Yo hace un tiempo que no me engancho a leer un libro. Creo que me está costando meterme en la ficción, que ando mucho en lo real cotidiano, en lo terrenal. Además, también hacía un tiempo que no lo veía a Juancho, así que me subí a la bici y fui al departamento, sin saber muy bien como era la cosa.
Cuando llegué, le dimos una mano al viejo de Chojuan con cargar unas cosas al auto. El flete lo había dejado en banda y había banda de cosas. Después subí la escalera, entré y me encontré con un living amplio con libros por todos lados: cientos en el piso, en la mesa separados unos pocos, en las sillas descansando algunos.
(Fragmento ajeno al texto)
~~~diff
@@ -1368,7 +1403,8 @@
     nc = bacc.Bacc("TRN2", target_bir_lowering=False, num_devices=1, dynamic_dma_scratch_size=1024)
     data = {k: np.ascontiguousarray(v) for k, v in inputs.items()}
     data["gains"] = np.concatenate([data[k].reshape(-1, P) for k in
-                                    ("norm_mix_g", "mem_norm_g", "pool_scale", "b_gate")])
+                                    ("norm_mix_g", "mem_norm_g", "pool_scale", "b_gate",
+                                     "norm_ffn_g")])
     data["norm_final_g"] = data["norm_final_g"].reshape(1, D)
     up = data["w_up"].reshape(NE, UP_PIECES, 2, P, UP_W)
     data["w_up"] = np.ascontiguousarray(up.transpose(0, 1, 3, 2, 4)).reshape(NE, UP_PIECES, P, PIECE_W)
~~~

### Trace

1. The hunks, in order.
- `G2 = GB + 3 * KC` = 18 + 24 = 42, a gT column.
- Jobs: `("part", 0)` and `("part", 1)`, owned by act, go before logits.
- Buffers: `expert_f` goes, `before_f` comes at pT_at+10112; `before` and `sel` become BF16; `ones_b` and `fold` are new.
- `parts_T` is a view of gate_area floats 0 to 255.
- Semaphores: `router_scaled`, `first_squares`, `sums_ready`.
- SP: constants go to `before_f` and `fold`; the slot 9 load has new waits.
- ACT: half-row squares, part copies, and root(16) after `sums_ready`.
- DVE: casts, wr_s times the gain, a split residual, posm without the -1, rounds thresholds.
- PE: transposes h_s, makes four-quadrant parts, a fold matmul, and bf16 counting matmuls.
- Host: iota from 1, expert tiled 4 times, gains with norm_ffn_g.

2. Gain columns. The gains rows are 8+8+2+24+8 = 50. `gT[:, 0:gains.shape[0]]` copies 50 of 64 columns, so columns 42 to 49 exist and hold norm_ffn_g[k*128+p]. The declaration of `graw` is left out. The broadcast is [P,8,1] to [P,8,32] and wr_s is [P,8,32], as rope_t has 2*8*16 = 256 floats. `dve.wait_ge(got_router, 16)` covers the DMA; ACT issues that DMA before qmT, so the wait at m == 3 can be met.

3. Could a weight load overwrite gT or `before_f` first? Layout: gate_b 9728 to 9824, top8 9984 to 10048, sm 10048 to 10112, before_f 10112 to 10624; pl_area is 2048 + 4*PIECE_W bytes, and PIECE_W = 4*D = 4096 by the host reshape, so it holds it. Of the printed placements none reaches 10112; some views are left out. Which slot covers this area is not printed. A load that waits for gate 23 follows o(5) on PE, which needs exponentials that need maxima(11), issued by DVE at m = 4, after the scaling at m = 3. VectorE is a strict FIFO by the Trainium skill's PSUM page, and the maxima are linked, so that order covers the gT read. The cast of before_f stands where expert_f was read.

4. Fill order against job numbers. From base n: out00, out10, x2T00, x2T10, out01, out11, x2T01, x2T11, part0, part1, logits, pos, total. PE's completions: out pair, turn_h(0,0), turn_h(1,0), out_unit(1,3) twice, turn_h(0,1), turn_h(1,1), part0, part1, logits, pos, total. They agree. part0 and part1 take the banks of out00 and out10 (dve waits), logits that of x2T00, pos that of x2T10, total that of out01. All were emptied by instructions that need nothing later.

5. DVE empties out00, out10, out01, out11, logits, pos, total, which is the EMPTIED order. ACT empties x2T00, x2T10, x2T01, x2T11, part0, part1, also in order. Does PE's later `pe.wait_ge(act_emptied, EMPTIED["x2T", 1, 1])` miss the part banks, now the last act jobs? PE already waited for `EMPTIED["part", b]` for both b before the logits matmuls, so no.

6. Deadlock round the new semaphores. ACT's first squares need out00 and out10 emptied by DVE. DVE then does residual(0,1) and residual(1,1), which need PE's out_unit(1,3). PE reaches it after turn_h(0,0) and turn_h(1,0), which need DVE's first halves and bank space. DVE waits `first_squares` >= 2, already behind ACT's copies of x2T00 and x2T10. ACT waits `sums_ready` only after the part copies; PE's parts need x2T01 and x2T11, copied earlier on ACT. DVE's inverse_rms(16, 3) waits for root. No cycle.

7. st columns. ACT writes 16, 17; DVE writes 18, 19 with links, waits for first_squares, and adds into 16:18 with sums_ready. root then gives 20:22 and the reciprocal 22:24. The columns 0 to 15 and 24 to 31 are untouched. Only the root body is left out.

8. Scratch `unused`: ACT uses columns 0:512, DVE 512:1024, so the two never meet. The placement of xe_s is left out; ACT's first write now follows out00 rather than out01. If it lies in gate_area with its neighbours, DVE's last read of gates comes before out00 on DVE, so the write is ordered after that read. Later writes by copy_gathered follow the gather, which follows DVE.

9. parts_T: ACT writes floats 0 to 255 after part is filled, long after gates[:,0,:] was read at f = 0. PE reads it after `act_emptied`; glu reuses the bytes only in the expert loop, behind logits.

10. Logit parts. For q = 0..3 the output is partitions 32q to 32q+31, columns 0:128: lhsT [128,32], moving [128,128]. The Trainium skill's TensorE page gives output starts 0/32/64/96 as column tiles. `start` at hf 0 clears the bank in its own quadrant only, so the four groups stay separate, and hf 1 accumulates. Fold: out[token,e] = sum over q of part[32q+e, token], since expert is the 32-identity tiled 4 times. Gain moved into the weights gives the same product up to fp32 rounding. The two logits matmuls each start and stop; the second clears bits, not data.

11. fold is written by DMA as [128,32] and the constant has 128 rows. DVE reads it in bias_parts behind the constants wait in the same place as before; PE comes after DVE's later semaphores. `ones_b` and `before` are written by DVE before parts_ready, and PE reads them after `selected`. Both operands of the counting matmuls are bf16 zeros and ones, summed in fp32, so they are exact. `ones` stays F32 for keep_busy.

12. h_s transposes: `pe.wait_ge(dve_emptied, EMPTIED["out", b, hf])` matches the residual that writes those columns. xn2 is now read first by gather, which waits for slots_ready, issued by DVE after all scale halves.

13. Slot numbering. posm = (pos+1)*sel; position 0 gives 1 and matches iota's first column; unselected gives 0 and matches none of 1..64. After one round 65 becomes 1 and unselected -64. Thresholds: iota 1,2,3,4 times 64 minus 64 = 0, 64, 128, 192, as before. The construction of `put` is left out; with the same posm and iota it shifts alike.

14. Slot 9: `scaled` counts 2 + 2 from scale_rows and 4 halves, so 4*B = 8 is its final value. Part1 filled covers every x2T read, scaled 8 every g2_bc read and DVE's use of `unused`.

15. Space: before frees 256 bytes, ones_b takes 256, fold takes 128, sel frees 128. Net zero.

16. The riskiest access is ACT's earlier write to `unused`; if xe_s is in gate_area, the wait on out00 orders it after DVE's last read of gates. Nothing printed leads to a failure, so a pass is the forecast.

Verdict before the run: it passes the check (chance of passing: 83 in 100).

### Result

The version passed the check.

También estaban ahí una chica joven con su madre, que cantaba en el coro con la hermana de Juancho y, casualmente, también con Paloma. Tan loco que no parece casual. Eran las tres contra alto del coro de niños.
Intentando mirar con cautela, pero siempre un toque despistado (como para no perder la costumbre) pispeaba libros sobre cine, joyas del cuento latino, textos en francés e italiano, algo en portugués, manifiestos marxistas y novelas de eses escritores que escuchaste nombrar, sabes que con zarpades, pero nunca leíste.
Mientras, tomábamos unos amargos y charlábamos. Así me fui enterando quién era la abuela de Juan. Alma Maritano partió hace un año y medio y fue una escritora muy reconocida acá en Rosario. En su taller formó a muchos escritores, y tenía bibliotequitas hasta en el baño, además de muchas dedicatorias bellísimas en sus libros.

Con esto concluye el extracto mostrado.